The center’s board of directors has conducted several feasibility and design studies for a potential performing arts center, and maintained an annual operating budget of $6,000, but has not initiated a capital campaign to establish the center. The cost of the project is estimated based on the current building The cost is about 8 million US dollars.

The board of directors has used donations to fund facility needs assessments for high school students and local actors, and commissioned Scully / Architects and

For the art center.

The board also obtained permission from the Thornton Wilder family to use the name of the author of "My Town" on the facility.

Aihir said that the twice-a-year "Black Fly Story Hour" event is a fundraising event for the center, and it may continue to some extent, but once a large gathering, more specific plans for the event must be discussed. Feasible again.

Eichler said that the community has been building a new performing arts center in high schools since 2012, mainly driven by parents and students who are interested in drama and music. Eicher said the school’s current Lucy Herring Theatre can accommodate 200 people, and because it meets the needs of most schools, it is too small and restricts backstage space and seating.

Eicher said: "We see a lack and demand, and there are many performance groups in the area looking for larger, acoustically suitable performance venues." "Some of our performance groups are bringing performances to the area and in townhouses. Or when we perform well in the church, it is indeed admirable. But for a region that embraces art so much, we really lack cohesion."

Other regional projects have achieved greater success and will be realized this year.

In Jaffrey, after ten years of planning and fundraising, Jaffrey Park Theatre has recently completed the reconstruction of its building on Jaffrey Avenue, and hopes to open as a cinema and performing arts center in 2021. The theater includes a main auditorium with a capacity of 350 seats. The auditorium has a stage, including a dressing room, orchestra, storage room and stage flies.

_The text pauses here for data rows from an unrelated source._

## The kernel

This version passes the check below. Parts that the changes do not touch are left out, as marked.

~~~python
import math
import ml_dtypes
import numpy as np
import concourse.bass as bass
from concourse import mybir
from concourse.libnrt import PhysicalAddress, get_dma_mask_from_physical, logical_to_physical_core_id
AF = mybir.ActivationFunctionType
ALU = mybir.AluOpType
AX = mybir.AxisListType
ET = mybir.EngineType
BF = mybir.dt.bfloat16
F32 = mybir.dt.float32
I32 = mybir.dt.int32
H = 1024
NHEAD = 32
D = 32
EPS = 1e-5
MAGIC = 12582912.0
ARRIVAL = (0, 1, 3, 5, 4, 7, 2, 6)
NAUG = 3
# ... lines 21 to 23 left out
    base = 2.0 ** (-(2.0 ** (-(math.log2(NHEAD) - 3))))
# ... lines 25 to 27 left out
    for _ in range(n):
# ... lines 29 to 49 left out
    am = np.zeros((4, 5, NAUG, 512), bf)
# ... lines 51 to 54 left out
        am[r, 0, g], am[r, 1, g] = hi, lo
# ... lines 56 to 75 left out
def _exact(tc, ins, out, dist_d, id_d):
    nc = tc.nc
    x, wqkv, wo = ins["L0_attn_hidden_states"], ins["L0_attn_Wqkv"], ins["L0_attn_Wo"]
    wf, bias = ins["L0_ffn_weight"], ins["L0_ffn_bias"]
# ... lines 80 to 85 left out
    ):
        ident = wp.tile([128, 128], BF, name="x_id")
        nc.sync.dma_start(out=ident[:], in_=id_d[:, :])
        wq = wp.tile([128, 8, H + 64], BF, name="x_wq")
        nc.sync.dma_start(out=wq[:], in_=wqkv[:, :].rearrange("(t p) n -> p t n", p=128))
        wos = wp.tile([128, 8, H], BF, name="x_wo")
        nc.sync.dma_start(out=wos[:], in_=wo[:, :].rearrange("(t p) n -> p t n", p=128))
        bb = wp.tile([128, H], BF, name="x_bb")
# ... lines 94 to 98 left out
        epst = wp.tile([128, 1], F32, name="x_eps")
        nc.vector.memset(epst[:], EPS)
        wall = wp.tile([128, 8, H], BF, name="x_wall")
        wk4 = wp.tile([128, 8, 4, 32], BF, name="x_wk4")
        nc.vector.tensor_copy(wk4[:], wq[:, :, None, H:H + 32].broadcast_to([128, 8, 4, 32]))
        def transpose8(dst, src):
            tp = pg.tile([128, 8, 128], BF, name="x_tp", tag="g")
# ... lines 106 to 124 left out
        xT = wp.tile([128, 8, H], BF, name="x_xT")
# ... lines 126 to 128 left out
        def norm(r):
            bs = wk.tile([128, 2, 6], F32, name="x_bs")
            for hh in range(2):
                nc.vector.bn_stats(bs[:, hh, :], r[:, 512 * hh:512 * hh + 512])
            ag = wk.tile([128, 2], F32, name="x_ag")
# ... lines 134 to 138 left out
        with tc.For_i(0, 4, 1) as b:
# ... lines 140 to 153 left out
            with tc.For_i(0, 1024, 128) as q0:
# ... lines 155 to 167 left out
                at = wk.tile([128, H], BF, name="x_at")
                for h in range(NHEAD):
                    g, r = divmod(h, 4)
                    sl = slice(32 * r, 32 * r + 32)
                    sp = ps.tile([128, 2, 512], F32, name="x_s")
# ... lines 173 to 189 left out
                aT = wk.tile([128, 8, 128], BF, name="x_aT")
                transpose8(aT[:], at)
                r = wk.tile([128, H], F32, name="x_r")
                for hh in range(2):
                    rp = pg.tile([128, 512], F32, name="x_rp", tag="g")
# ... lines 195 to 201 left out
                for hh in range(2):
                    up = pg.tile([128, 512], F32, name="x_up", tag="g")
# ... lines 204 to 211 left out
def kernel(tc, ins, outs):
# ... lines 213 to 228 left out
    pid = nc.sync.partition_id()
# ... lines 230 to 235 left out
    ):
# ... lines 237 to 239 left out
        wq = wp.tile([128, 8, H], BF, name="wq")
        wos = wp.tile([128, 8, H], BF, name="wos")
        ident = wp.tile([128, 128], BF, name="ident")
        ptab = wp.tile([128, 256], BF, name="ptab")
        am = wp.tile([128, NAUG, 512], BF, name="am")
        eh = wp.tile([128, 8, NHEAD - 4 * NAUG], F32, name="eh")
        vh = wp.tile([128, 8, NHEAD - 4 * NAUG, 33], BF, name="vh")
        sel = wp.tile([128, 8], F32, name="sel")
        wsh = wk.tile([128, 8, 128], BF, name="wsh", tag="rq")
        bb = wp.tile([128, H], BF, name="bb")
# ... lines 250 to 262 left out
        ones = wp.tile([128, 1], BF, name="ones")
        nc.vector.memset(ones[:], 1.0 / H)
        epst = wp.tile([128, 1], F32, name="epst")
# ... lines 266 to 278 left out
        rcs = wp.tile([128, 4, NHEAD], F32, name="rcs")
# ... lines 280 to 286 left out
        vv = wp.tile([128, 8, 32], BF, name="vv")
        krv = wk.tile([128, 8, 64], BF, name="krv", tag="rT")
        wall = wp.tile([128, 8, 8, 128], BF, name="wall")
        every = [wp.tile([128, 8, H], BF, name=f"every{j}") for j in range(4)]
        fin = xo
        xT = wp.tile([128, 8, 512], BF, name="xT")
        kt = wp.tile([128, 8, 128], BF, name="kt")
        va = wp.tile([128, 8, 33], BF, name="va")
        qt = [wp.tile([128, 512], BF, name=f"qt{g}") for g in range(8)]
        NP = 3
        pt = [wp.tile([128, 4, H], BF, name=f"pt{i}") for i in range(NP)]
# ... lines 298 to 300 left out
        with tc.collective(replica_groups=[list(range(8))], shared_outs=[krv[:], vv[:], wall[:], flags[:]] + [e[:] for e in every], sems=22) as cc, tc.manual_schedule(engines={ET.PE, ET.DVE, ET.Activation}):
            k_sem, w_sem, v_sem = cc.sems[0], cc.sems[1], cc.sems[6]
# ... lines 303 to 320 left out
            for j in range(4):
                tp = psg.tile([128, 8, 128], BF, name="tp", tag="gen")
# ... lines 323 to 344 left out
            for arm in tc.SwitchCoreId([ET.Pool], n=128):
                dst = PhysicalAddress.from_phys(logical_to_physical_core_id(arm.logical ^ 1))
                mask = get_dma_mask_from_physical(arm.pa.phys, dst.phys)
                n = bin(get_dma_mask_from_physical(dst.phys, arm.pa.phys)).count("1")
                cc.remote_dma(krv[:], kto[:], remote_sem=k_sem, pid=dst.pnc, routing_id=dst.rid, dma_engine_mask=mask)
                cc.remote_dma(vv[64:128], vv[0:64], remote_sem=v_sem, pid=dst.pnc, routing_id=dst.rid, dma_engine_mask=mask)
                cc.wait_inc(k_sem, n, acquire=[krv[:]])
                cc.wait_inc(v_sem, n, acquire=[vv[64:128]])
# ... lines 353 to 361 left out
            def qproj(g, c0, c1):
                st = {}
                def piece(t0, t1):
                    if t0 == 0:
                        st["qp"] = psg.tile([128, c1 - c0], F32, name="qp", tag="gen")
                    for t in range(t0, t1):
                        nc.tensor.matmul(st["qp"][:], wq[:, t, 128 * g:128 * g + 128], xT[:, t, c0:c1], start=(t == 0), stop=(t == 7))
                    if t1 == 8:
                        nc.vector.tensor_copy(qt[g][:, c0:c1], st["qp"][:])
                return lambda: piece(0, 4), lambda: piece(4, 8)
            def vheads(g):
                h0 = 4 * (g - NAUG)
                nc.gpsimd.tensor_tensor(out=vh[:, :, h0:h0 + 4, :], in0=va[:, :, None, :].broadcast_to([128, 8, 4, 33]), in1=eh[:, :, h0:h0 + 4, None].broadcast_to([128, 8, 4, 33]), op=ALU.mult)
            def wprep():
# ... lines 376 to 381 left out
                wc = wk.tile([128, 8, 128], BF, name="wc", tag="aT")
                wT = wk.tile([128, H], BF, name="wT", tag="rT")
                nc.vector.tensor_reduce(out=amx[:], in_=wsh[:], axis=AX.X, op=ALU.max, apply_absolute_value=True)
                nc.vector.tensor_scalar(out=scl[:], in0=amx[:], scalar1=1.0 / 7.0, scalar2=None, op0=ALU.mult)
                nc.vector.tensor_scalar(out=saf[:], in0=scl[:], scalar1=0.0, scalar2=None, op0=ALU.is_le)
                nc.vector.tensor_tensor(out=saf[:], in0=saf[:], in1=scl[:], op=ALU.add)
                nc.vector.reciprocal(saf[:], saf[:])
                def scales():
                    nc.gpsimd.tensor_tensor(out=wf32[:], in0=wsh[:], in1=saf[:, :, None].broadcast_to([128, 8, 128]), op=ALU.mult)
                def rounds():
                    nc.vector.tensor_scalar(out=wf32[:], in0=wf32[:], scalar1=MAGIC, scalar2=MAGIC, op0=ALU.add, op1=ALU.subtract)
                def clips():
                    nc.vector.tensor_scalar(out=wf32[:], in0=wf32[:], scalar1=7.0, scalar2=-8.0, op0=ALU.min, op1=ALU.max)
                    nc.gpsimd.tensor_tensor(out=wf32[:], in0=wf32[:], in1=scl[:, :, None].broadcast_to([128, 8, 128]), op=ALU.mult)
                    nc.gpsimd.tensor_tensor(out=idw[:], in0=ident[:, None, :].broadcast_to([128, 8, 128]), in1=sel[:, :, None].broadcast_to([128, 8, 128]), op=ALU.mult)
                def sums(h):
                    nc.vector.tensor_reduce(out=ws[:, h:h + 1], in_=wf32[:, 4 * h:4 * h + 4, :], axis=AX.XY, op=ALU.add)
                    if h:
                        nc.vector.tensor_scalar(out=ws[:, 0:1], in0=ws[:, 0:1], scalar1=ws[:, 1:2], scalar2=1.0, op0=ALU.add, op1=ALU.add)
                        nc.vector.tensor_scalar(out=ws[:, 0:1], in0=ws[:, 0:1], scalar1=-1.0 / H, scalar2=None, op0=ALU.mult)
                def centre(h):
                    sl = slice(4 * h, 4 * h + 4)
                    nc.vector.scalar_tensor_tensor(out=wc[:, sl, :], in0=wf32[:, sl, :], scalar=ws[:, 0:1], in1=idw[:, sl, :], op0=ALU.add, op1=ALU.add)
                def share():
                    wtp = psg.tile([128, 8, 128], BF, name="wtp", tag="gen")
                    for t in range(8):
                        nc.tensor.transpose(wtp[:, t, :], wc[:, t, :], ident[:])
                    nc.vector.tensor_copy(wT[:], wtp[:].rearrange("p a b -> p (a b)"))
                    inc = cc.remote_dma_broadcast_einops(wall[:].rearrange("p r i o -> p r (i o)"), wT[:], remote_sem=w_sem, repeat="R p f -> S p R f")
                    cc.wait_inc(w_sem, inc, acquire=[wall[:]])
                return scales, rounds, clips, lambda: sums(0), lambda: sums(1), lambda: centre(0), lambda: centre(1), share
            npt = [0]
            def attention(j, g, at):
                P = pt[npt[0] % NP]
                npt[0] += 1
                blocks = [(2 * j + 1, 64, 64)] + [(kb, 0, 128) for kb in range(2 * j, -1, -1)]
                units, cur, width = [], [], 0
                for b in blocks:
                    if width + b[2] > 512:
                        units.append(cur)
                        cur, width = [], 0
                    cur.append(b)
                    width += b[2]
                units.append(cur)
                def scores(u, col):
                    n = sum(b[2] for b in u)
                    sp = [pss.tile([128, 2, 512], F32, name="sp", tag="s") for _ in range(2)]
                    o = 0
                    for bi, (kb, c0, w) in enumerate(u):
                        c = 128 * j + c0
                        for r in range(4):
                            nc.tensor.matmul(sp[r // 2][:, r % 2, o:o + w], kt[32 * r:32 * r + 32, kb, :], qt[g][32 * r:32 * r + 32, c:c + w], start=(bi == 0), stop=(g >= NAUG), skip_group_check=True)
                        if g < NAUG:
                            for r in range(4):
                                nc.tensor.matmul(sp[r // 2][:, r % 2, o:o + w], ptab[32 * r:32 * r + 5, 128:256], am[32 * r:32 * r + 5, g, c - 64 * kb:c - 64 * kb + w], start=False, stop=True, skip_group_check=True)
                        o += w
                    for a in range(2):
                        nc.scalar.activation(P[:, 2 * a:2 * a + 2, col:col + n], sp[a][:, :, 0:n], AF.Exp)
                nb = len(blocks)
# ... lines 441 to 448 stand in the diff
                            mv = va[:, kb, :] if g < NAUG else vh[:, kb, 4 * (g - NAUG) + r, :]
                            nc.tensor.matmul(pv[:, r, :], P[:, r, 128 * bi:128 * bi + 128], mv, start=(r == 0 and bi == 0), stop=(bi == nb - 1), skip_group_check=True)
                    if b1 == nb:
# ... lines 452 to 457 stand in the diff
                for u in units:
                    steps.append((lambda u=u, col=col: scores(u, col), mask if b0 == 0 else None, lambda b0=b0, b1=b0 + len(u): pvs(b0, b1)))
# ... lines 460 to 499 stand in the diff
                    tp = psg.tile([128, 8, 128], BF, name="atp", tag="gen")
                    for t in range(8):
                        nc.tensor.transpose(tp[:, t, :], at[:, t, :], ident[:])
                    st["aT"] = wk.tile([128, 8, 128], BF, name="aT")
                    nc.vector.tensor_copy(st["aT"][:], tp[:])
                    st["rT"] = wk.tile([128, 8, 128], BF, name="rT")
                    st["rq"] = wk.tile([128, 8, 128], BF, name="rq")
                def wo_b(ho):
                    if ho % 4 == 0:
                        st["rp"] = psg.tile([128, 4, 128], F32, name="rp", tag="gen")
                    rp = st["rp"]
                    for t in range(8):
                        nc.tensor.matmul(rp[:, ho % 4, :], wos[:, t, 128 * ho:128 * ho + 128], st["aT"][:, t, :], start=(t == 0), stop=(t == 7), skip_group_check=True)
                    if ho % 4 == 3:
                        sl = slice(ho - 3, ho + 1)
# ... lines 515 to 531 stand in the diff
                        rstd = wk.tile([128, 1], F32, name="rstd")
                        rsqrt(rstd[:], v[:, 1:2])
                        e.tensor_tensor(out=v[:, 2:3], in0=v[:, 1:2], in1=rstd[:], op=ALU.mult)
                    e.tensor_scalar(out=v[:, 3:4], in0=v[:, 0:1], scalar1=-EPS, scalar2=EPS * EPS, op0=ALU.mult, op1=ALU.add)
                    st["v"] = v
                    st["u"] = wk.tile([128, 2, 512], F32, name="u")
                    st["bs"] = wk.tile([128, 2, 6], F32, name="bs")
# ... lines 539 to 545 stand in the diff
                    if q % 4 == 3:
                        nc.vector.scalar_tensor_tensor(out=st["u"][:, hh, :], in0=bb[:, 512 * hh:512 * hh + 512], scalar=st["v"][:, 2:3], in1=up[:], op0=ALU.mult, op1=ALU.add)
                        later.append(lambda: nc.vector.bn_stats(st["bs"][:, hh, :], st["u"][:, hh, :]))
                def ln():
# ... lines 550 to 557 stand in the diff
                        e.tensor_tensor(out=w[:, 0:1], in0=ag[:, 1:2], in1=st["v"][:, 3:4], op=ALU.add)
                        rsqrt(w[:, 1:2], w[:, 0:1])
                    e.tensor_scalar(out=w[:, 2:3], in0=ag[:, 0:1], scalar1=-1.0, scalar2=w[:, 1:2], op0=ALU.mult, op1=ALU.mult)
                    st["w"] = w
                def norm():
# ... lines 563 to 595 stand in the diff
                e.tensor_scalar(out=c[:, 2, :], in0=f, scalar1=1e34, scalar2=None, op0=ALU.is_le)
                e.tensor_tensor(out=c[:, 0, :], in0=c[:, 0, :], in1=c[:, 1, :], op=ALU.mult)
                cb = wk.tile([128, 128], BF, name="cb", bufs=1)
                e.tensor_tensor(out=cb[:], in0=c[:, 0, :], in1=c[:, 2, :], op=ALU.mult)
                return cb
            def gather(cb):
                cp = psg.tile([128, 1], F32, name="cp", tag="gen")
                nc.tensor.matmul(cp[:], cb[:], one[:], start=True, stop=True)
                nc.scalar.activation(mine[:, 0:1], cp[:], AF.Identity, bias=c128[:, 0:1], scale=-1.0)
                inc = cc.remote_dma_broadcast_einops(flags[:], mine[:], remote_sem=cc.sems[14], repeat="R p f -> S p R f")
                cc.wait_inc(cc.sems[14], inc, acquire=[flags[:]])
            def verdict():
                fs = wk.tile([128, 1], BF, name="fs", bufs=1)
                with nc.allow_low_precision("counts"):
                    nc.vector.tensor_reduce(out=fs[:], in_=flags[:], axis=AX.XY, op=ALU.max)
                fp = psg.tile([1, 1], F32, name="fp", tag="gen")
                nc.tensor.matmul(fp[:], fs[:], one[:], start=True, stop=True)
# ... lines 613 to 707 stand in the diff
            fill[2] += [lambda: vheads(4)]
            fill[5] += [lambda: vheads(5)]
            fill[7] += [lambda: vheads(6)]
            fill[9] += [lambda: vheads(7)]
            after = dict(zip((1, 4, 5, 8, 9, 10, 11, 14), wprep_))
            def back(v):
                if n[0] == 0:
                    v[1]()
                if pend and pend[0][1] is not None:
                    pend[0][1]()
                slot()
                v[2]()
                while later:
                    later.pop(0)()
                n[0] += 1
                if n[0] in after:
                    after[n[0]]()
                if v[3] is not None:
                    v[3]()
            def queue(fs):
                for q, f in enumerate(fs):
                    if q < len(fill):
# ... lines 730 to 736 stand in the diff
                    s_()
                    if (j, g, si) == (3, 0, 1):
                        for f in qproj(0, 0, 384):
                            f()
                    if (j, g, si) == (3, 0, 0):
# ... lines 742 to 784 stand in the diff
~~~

In addition, there is an auditorium and conference room with a capacity of 100 seats for small performances.

The Peterborough Town Library also broke ground in 2020, which includes a meeting room with a capacity of 120 people, which uses advanced sound and media for acoustic tuning and can be used as a small performance space.

Aihir said these successes are encouraging.

"I don't think it's an option," Aihir said. "Rising rides raise all ships. I want to see all these projects succeed. Our strength will never be there."

Aihir said that he hopes to see the dream continue, or to relive the dream in the future, but he said: "The timing is wrong."